OK, looks I miss this point, but you should have quiesced queue at the
beginning of ublk_quiesce_dev(), then the transition period can be kept
as short as possible. Otherwise, if one queue pthread isn't dying, the
device can be kept in this part-working state forever.

> 
> > 
> > For stopping device, request queue is frozen in del_gendisk() and all
> > in-flight requests are drained, and monitor work provides such
> > guarantee.
> > 
> > For user recovery, monitor work should help you too by aborting one
> > queue if it is dying until all requests are drained.
> 
> Monitor work can schedule quiesce_work if it finds a dying ubq_daemon.
> Then quiesce_work calls ublk_quiesce_dev().
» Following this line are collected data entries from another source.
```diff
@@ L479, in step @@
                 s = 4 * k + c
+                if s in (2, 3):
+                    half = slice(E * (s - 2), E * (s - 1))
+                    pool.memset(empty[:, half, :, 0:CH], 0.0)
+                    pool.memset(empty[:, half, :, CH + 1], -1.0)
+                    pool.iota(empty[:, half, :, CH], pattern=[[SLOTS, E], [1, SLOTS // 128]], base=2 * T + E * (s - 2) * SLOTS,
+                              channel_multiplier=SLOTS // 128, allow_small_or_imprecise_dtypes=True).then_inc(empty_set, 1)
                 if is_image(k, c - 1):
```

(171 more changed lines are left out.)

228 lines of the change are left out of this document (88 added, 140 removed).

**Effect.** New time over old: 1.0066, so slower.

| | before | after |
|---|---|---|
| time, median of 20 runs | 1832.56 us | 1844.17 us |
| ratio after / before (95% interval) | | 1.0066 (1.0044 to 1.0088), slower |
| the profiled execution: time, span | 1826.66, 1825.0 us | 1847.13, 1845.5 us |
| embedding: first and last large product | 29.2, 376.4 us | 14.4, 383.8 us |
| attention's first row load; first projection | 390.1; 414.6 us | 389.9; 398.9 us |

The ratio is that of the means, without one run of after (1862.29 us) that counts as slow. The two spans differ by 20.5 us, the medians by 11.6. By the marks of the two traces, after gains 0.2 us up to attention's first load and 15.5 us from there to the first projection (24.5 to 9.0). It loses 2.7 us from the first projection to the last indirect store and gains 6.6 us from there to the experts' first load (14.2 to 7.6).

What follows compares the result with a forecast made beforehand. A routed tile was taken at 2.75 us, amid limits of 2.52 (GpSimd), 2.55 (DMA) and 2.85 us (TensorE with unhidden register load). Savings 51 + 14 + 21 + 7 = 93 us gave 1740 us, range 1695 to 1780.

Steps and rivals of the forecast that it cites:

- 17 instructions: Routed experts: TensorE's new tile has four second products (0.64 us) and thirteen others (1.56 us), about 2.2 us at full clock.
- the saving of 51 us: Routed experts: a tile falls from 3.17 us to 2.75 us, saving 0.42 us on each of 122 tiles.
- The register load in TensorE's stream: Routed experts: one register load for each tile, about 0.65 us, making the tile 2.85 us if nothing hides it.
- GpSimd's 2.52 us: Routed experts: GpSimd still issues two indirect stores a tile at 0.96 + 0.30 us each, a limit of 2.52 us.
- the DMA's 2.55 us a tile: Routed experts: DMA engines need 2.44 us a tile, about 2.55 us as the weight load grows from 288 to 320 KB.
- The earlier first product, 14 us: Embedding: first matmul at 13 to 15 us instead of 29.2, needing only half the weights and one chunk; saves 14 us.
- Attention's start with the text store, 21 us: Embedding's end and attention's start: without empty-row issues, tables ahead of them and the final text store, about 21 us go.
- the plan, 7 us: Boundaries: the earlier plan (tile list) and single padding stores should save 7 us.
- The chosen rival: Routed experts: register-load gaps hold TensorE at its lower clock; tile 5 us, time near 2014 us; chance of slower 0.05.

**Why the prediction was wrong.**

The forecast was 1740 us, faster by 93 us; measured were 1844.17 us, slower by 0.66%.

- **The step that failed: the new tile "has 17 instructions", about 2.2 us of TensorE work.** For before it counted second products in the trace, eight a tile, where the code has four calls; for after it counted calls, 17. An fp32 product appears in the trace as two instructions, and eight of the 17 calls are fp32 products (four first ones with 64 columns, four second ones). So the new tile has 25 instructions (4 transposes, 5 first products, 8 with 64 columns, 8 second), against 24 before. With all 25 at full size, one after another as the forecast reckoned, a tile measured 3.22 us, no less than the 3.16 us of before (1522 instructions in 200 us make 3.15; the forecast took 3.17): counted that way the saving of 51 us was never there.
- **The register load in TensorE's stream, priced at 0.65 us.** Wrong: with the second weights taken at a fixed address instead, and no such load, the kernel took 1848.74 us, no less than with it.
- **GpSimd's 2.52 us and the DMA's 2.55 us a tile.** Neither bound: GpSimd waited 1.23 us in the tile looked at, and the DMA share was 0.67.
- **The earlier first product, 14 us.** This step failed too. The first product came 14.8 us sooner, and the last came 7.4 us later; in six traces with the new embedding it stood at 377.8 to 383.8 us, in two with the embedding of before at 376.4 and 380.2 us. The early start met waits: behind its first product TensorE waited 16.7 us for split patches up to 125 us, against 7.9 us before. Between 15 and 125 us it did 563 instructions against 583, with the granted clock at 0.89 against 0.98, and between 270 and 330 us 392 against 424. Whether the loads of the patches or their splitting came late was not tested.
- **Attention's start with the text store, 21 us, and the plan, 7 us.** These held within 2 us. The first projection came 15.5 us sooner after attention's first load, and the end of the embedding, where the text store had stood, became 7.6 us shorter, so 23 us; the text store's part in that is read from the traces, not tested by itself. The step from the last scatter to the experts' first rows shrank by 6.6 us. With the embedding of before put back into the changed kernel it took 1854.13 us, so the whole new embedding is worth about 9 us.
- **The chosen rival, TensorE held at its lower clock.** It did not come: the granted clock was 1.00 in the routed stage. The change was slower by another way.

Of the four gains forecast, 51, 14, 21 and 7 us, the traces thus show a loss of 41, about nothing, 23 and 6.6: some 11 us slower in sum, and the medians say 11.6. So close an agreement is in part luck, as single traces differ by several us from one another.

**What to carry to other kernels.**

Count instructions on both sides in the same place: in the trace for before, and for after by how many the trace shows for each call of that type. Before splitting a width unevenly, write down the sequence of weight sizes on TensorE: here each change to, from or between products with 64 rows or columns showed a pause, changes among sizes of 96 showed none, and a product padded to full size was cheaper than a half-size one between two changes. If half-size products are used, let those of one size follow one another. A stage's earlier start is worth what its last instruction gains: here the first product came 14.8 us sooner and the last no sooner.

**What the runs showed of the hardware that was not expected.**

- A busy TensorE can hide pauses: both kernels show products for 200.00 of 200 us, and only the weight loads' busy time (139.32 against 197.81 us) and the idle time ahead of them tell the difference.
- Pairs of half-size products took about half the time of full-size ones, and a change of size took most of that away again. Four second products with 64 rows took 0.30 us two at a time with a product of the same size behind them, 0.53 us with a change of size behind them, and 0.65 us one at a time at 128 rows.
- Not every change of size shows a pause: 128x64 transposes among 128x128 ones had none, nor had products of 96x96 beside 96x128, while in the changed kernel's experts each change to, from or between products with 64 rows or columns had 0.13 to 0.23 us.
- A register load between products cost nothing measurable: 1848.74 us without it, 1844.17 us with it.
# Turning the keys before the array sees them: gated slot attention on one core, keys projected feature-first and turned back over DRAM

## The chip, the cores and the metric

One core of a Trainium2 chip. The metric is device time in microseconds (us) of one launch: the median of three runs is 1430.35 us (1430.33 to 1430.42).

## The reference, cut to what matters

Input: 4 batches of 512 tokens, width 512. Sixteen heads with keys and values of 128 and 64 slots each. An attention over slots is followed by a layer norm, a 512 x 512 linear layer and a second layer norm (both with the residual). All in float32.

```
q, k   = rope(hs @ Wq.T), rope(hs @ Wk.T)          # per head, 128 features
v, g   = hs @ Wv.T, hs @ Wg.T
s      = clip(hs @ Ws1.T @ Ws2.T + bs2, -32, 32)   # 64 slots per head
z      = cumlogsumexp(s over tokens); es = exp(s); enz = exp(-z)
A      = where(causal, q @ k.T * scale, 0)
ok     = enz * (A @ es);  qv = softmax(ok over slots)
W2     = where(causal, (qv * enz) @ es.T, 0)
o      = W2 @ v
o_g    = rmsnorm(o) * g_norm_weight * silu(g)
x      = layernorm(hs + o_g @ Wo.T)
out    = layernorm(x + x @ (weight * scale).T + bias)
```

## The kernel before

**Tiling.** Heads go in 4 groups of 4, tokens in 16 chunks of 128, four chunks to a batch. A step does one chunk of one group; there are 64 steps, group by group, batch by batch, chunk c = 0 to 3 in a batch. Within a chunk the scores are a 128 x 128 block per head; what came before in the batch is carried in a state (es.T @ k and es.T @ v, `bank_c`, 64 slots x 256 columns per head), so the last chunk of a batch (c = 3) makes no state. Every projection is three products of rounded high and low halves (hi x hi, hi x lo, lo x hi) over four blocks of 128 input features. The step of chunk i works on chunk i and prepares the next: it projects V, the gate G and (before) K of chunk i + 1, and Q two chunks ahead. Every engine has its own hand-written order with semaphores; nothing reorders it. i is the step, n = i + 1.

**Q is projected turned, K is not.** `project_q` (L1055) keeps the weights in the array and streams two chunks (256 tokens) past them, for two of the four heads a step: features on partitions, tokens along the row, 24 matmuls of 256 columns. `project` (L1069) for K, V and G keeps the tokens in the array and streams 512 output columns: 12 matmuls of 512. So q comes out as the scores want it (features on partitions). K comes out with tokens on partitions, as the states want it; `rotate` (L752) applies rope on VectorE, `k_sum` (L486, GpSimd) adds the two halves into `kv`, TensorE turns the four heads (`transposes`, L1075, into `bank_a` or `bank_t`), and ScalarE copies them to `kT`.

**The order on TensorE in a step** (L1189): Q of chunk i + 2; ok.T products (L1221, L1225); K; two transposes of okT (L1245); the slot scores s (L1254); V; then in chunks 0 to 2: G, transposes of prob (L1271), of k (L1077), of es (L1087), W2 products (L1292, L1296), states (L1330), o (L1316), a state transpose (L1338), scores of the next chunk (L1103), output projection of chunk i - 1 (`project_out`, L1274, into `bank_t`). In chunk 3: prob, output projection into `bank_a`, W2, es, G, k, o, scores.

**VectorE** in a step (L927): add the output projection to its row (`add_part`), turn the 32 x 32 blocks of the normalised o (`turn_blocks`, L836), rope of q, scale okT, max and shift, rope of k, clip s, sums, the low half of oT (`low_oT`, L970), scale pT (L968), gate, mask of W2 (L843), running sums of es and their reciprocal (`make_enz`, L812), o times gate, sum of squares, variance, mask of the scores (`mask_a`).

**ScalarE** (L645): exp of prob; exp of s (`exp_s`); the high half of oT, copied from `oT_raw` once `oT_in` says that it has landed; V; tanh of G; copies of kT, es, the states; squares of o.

I do this because ublk_quiesce_dev()
> has to wait all inflight rqs with ACTIVE set being requeued.
> 
> > 
> >>
> >>>
> >>> That said you still can re-use the logic in ublk_abort_queue()/ublk_daemon_monitor_work()
> >>> for making progress, just changing aborting request with requeue in
> >>> ublk_abort_queue().
> >>
> >> I get your point, but it may be hard to reuse the logic in ublk_daemon_monitor_work()
> >> because:
> >> (1) we have to quiesce request queue in ublk_quiesce_dev(). This has to be done with
> >>     ub_mutex.
> >> (2) ublk_quiesce_dev() cannot be run after rqs are requeued/aborted.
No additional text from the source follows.